* Given entries *
::::::::::

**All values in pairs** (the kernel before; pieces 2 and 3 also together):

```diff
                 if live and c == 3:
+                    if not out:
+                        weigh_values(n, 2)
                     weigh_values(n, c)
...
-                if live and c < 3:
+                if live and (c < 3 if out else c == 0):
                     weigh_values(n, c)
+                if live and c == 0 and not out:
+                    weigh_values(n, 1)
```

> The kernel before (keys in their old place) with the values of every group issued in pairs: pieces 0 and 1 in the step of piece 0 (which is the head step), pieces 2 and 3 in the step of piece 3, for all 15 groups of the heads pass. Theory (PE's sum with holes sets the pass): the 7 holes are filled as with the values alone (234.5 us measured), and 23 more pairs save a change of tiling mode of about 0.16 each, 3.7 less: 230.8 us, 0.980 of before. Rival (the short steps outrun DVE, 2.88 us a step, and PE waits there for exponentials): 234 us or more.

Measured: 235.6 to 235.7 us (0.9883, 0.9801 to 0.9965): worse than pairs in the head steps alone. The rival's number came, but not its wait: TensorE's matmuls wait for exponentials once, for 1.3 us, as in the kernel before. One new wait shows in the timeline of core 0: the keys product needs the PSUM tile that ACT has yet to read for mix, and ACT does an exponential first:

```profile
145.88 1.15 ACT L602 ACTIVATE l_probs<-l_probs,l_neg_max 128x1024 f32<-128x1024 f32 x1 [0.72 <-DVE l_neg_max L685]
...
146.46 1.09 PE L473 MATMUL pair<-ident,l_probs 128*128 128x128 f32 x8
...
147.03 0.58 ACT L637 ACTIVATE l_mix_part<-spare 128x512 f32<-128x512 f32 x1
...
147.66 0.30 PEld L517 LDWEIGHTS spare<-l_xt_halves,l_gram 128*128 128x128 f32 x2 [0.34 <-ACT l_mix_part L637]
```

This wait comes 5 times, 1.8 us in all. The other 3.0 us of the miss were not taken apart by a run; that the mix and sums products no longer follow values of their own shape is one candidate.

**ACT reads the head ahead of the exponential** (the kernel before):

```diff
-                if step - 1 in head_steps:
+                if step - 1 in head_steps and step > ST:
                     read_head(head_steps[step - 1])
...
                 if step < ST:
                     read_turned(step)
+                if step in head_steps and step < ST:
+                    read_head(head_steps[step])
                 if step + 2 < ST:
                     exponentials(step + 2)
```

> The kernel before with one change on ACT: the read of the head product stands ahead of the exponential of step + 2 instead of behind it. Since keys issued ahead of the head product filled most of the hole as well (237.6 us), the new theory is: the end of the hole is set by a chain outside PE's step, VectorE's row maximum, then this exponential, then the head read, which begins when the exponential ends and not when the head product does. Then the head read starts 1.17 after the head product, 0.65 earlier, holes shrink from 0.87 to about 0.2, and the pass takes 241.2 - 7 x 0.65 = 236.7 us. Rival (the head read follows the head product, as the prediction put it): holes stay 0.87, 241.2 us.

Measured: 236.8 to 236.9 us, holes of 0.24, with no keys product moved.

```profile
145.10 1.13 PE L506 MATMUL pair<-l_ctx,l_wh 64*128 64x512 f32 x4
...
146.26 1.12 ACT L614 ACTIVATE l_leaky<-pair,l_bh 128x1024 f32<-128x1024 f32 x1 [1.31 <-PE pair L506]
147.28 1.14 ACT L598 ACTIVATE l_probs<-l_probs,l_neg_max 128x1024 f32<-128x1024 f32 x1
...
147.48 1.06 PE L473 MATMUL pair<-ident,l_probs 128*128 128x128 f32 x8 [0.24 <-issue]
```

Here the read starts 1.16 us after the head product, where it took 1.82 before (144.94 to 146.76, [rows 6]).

::::::::::

* Problem *
If a line of the entries contains "spare", it counts; give the total of such lines and nothing more.

* Exercise response *
2